I agree that MPLS would be used for transport through the Infineras, but the article specifically states that this was caused by management traffic.
MPLS doesn't have a concept of a broadcast address and wouldn't have been used for management traffic (except maybe during transit). MPLS is really just used to get IP packets to their destination with less L3 overhead. Full disclosure I work in the DC space, not the provider space so I'm far from an expert on MPLS.
Ethernet famously doesn't have a TTL, so maybe this was just a typical Ethernet broadcast storm. In that case I don't know why TTL would've even been brought up.
They keep throwing around the word packet, which implies layer 3. Of course lots of people say packet when they mean frame.
Edit: There is a comment above saying they have an RFO stating this was a broadcast storm. So it was probably Ethernet and CenturyLink brought up TTL as a way to blame the protocol.
This could be a problem
Usually the lowest TTL on the wire is '1' - the next router then subtracts 1, the value is zero, and the packet is dropped on the same router (and icmp sent back).
If someone didn't put an aditiional if() to check, this could cause many problems, especially with broadcasts.
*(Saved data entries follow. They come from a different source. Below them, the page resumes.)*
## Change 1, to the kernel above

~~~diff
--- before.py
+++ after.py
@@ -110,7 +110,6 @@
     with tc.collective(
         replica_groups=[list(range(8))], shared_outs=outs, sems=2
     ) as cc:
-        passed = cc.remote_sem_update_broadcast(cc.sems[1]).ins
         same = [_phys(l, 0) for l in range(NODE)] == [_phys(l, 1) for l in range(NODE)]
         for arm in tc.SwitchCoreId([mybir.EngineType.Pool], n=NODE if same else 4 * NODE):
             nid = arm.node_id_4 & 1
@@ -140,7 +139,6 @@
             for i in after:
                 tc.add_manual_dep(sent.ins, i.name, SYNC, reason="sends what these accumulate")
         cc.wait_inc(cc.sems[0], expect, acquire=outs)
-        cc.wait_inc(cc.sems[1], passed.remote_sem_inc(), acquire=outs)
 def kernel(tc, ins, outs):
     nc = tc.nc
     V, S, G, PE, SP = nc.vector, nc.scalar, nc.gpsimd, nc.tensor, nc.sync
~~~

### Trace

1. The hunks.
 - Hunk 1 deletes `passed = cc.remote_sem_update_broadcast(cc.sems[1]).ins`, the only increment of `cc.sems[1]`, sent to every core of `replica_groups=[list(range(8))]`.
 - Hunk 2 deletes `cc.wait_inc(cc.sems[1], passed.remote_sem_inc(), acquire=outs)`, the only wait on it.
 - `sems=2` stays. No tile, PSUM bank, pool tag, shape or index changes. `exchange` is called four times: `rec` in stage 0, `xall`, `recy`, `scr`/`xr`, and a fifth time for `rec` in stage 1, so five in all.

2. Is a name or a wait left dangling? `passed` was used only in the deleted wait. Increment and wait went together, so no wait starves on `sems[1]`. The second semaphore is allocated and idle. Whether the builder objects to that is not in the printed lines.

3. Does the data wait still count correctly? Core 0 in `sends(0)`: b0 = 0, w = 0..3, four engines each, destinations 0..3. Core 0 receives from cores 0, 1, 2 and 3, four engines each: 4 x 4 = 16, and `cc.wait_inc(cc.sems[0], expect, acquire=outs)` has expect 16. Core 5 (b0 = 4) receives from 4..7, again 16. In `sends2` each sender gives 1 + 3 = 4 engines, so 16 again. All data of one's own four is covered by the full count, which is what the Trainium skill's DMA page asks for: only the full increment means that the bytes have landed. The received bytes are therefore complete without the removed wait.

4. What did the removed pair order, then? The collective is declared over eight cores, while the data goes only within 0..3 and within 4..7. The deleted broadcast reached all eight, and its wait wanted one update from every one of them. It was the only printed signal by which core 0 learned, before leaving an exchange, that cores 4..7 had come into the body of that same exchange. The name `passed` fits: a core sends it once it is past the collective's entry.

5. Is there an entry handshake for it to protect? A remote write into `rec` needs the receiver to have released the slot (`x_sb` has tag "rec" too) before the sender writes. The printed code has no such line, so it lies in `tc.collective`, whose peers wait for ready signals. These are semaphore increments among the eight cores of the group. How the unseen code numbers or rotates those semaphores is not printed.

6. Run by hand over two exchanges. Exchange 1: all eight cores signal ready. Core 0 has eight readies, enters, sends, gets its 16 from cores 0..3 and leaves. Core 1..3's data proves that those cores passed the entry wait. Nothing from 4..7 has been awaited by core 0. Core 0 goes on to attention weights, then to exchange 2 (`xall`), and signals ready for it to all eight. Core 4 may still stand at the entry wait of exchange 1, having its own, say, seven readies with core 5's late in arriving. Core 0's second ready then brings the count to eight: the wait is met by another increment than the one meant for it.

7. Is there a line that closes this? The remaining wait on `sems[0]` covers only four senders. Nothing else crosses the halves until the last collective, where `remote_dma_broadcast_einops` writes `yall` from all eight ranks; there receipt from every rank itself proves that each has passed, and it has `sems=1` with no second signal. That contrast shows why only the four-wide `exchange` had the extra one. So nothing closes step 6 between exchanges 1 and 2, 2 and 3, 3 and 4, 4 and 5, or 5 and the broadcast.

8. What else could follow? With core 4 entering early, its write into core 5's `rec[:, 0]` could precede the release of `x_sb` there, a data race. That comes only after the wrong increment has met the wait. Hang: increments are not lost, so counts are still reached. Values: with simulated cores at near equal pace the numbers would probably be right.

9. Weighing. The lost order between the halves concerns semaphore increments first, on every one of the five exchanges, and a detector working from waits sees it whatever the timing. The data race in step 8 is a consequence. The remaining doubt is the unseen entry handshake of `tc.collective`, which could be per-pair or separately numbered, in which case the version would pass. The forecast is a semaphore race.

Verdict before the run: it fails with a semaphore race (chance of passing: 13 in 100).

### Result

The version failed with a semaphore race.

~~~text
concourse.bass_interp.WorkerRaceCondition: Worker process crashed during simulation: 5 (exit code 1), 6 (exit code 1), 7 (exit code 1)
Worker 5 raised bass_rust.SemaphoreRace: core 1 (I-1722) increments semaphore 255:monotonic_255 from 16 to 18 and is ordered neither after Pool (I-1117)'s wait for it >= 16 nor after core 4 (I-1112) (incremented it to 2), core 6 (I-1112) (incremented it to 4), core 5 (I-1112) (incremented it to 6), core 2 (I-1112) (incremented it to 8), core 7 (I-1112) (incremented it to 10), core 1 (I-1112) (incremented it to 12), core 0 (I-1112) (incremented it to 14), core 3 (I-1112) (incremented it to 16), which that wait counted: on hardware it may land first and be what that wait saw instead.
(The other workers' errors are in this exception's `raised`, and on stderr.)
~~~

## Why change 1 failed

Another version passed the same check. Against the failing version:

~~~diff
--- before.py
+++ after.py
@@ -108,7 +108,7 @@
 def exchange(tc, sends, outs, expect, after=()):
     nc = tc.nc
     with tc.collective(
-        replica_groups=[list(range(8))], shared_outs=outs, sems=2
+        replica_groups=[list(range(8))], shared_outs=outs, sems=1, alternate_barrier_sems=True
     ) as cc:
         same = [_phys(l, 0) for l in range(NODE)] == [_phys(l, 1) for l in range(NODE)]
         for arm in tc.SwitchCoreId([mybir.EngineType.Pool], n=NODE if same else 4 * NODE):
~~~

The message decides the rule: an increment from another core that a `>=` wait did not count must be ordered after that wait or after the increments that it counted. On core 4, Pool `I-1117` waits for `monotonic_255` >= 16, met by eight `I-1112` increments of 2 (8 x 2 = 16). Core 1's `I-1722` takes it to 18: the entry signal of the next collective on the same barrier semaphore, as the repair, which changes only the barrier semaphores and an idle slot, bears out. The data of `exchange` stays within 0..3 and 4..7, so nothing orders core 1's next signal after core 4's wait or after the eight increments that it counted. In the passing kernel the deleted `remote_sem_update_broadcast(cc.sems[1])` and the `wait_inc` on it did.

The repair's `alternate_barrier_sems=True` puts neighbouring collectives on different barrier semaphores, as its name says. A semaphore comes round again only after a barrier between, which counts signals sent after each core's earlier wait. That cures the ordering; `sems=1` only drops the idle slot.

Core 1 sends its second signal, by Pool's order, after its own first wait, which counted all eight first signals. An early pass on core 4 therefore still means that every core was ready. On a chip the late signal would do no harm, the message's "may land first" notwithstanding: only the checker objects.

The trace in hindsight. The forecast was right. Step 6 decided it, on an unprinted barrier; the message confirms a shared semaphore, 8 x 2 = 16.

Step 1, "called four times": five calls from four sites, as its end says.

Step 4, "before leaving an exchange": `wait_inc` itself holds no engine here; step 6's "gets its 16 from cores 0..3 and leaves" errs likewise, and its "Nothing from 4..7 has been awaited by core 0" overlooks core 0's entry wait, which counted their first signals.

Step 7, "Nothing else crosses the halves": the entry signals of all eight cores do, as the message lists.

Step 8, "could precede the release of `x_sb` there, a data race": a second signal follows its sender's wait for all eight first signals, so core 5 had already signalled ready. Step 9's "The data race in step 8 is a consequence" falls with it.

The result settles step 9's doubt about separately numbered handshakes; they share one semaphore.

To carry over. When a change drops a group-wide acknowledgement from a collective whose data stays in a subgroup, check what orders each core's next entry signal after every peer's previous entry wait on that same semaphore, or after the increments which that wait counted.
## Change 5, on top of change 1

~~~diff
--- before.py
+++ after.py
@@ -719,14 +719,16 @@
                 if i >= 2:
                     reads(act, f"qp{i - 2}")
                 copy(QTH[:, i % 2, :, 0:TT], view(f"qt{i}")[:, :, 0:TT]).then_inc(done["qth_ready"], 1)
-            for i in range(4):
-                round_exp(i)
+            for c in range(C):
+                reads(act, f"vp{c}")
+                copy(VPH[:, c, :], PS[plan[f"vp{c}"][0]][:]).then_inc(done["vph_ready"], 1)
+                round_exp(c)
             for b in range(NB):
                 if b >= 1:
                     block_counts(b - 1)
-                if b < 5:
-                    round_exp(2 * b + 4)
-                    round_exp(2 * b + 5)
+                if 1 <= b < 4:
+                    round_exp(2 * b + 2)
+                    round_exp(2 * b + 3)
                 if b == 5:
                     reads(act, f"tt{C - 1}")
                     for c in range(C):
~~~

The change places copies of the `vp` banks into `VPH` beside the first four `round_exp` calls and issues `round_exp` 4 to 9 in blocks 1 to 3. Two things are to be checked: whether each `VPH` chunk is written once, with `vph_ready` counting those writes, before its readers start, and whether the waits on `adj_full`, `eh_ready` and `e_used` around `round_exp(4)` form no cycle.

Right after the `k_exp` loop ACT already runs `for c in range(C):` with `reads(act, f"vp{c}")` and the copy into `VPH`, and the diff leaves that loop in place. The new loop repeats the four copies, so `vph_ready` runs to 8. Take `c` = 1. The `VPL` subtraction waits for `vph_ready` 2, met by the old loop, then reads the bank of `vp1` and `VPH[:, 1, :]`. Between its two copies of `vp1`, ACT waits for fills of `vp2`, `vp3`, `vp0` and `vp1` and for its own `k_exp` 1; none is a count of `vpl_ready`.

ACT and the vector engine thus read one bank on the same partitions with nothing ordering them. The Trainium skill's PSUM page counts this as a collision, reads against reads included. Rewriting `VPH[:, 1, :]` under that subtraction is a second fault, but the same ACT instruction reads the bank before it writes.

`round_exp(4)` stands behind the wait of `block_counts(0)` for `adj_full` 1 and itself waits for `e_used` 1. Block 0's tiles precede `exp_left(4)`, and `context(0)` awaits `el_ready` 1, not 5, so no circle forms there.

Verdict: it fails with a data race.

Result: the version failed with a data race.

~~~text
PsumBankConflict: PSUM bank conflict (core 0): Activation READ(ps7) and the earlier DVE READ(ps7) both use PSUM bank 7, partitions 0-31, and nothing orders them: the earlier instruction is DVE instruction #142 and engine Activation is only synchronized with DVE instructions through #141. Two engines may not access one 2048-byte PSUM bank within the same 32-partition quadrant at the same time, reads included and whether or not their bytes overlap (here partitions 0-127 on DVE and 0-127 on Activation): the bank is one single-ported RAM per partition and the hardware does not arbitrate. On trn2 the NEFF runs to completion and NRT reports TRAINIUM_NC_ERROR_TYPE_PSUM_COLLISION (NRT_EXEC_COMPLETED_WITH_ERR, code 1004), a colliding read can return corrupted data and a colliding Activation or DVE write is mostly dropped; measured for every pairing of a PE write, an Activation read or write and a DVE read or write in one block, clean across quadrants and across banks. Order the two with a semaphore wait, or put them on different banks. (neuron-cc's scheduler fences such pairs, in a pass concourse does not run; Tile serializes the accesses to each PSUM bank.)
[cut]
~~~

And why would they check, if no device sends out packets like this normally (without someone else not doing an if() check, or if someone sent those packets on purpose).
Ethernet.
Is this a broadcast storm?
Yes, combined with several amplification bugs, became a perfect [broadcast] storm
From what I’ve read a lot of the reporting on this seems to use frame and packet interchangeably.
There was a footnote in the report about that:
> In the Bureau’s discussions with Infinera, Infinera used the term “packet” to describe what some experts refer to as Ethernet frames that are sent between nodes. For the sake of simplicity, this report uses the term “packet.”
Correct title is: how misconfigured century link network broke when rotten packet arrived.
This title sounds like it was packet failure, while it is not, it was a matter of time until this problem occurs, hardware must be resilient to malformed input.
We can remove that ambiguity by de-baiting the title and taking out "rotten".